– Ну да, это немного грубо сказано, конечно, но зато верно. А эту мечту нельзя претворить в жизнь, и для того, чтобы достичь известной цели, необходимо, чтобы мадемуазель Данглар стала моей женой, то есть жила вместе со мной, думала рядом со мной, пела рядом со мной, занималась музыкой и писала стихи в десяти шагах от меня, и все это в течение всей моей жизни. От всего этого я прихожу в ужас.
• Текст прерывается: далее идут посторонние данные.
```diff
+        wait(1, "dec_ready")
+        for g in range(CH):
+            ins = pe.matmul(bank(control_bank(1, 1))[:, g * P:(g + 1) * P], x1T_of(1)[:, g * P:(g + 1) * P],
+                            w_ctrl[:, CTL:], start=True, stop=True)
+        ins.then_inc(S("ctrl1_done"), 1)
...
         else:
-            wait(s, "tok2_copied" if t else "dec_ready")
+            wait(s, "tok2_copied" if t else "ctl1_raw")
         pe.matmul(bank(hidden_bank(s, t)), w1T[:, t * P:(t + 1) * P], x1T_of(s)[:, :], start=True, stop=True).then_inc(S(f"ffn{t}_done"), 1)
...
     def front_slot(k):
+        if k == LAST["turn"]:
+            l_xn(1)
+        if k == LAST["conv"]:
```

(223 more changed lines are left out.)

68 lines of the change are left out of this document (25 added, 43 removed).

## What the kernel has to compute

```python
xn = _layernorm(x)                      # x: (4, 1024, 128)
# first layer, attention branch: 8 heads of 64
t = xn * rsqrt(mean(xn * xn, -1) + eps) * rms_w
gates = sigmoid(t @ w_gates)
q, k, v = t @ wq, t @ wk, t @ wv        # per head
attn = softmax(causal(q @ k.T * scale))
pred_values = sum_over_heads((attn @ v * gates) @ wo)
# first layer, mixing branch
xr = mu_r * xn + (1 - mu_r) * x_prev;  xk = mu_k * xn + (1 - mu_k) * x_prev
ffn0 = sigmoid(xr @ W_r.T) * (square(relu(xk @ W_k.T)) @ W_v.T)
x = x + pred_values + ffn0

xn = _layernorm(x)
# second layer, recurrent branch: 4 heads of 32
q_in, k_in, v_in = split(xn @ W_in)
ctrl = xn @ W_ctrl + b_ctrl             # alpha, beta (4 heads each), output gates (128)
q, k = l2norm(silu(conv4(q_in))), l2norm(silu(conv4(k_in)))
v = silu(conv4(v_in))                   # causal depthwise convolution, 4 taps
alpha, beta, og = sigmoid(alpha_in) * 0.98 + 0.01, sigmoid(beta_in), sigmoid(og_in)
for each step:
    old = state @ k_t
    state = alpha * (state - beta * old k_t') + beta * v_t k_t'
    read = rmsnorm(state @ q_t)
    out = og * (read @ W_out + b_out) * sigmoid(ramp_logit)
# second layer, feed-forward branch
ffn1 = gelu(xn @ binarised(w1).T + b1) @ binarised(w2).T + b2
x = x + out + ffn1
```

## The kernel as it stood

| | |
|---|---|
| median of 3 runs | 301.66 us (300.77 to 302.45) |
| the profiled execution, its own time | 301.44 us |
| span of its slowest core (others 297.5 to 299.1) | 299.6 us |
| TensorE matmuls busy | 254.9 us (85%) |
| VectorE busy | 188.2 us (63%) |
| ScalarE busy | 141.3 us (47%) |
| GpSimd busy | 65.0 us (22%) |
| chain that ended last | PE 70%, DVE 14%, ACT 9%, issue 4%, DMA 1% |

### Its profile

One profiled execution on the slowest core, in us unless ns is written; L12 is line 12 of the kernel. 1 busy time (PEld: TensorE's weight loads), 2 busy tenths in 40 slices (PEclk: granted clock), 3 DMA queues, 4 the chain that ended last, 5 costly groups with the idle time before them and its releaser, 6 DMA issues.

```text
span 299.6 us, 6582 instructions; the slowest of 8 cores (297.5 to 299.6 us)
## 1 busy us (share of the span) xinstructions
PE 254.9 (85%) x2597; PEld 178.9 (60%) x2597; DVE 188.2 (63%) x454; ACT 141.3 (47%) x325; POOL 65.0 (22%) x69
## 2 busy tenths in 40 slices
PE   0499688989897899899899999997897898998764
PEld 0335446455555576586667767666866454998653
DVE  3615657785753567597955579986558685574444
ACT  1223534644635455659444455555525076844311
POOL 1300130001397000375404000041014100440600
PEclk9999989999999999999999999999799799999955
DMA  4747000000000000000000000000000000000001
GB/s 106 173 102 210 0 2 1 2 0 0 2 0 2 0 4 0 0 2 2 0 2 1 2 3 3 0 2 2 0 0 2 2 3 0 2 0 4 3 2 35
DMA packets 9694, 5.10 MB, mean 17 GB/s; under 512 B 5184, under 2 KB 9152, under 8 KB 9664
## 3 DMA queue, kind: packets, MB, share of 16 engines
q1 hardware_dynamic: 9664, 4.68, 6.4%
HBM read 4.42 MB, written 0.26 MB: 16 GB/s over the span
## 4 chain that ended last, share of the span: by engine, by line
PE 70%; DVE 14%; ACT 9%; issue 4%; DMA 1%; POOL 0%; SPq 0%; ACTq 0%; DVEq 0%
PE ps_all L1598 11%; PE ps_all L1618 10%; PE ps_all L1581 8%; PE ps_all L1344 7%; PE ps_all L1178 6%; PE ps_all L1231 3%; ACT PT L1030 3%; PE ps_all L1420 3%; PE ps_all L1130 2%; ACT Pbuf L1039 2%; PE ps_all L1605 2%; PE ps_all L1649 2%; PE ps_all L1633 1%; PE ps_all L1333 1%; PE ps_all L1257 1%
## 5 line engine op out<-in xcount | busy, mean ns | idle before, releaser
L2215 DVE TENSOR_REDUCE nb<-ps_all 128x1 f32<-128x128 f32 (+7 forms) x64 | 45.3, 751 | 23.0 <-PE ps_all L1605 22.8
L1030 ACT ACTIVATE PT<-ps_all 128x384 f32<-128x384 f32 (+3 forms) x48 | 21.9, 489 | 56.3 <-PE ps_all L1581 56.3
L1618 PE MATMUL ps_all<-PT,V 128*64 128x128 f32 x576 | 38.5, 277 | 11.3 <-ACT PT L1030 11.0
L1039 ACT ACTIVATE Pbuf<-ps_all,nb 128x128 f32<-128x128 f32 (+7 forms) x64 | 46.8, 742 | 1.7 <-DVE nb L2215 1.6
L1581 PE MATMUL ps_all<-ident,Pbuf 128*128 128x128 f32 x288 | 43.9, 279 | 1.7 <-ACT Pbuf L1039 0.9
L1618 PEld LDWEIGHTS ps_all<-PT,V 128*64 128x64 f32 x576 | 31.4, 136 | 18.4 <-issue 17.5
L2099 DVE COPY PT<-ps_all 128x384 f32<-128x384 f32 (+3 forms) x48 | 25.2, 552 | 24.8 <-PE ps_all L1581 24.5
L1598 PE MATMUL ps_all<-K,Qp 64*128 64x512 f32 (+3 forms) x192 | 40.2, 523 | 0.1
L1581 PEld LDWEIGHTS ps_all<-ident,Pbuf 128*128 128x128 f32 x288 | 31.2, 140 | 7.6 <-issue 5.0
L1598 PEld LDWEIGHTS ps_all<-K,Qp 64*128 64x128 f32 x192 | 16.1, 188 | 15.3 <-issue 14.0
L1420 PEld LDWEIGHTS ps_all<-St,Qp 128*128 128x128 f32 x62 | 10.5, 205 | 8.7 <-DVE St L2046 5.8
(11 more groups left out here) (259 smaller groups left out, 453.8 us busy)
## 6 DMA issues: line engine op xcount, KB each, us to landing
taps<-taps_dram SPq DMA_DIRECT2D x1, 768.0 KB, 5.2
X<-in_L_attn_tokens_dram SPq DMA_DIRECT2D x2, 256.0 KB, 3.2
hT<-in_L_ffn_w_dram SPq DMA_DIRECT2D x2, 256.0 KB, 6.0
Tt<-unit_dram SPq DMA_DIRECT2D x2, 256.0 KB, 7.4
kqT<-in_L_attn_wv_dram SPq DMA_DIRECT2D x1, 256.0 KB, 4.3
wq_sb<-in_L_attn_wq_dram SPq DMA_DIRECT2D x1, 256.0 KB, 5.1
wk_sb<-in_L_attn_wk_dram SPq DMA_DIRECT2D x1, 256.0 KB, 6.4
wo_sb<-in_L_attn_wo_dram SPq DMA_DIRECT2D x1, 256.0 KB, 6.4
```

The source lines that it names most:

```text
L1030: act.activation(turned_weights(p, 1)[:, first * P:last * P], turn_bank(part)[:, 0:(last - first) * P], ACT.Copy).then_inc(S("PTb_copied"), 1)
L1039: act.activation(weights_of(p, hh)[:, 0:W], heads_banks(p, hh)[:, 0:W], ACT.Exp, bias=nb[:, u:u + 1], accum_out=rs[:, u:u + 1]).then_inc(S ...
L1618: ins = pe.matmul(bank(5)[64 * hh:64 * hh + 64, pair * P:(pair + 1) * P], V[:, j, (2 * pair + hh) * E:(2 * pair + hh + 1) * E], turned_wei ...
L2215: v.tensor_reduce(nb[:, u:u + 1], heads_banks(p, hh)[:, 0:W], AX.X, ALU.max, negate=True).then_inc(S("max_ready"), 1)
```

С любовницей можно расстаться, но жена, черт возьми, это другое дело, с нею вы связаны навсегда, вблизи или на расстоянии, безразлично. А быть вечно связанным с мадемуазель Данглар, даже на расстоянии, об этом и подумать страшно.
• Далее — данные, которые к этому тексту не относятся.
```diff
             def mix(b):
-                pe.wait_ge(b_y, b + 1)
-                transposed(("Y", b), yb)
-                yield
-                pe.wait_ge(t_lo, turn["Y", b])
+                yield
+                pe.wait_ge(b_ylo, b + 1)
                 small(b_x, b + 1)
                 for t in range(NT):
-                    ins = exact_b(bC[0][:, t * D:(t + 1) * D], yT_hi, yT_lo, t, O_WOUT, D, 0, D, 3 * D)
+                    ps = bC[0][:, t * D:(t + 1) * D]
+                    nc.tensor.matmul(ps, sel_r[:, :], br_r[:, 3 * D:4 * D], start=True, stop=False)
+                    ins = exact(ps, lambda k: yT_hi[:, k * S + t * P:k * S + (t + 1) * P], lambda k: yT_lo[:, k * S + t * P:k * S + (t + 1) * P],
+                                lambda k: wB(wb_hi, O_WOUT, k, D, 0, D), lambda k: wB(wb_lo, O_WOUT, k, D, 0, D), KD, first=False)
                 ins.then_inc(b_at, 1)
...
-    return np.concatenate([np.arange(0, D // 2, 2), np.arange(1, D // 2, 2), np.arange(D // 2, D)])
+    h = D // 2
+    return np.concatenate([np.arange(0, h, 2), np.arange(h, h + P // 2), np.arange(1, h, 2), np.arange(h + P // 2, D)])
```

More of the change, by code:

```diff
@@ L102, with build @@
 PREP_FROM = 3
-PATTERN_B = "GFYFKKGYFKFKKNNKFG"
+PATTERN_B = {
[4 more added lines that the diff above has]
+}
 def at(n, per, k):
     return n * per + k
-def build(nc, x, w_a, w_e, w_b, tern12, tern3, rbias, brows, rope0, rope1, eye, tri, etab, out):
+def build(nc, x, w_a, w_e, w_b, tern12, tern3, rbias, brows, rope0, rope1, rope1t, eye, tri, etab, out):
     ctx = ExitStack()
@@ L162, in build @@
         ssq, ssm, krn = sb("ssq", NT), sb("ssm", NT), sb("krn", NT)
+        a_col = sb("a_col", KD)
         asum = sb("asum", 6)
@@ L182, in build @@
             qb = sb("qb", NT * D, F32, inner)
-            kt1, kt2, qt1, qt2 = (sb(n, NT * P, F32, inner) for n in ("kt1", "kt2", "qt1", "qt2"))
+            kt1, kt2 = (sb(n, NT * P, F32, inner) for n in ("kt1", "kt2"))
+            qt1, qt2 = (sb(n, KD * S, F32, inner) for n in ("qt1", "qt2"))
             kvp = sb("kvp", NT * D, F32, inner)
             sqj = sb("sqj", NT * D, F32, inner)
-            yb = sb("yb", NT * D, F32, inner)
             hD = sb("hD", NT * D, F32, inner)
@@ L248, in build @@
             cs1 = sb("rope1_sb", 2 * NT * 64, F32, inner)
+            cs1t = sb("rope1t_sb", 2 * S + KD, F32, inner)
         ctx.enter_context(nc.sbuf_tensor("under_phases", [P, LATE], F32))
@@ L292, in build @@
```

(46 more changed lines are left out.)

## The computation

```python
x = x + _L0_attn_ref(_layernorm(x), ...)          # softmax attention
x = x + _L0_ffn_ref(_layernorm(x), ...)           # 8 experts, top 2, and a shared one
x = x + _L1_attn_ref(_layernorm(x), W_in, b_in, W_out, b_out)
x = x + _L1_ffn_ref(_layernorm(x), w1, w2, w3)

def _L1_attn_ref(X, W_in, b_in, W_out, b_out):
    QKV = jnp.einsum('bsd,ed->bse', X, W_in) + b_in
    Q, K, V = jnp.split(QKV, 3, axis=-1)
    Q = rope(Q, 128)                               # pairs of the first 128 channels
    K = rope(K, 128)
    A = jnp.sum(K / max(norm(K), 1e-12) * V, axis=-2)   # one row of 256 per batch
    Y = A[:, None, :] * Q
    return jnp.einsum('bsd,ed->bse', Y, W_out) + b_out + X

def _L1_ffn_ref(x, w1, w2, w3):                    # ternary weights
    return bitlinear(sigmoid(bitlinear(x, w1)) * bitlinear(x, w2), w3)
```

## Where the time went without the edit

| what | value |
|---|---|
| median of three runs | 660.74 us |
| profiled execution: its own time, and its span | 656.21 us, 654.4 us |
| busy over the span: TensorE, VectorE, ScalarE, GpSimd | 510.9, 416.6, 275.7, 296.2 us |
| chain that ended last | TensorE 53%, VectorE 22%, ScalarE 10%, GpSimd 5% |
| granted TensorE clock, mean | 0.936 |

– На вас не угодишь, виконт.
– Да, потому что я часто мечтаю о невозможном.
– О чем же это?
– Найти такую жену, какую нашел мой отец.
Монте-Кристо побледнел и взглянул на Альбера, играя парой великолепных пистолетов и быстро щелкая их курками.
– Так ваш отец очень счастлив? – спросил он.
– Вы знаете, какого я мнения о моей матери, граф: она ангел. Посмотрите на нее: она все еще прекрасна, умна, как всегда, добрее, чем когда-либо. Мы только что были в Трепоре; обычно для сына сопровождать мать – значит оказать ей снисходительную любезность или отбыть тяжелую повинность; я же провел наедине с ней четыре дня, и, скажу вам, я чувствую себя счастливее, свежее, поэтичнее, чем если бы я возил в Трепор королеву Маб или Титанию.
– Такое совершенство может привести в отчаяние; слушая вас, не на шутку захочешь остаться холостяком.
– В этом все дело, – продолжал Альбер. – Зная, что на свете существует безупречная женщина, я не стремлюсь жениться на мадемуазель Данглар. Замечали вы когда-нибудь, какими яркими красками наделяет наш эгоизм все, что нам принадлежит? Бриллиант, который играл в витрине у Марле или Фоссена, делается еще прекраснее, когда он становится нашим. Но если вы убедитесь, что есть другой, еще более чистой воды, а вам придется всегда носить худший, то, право, это пытка!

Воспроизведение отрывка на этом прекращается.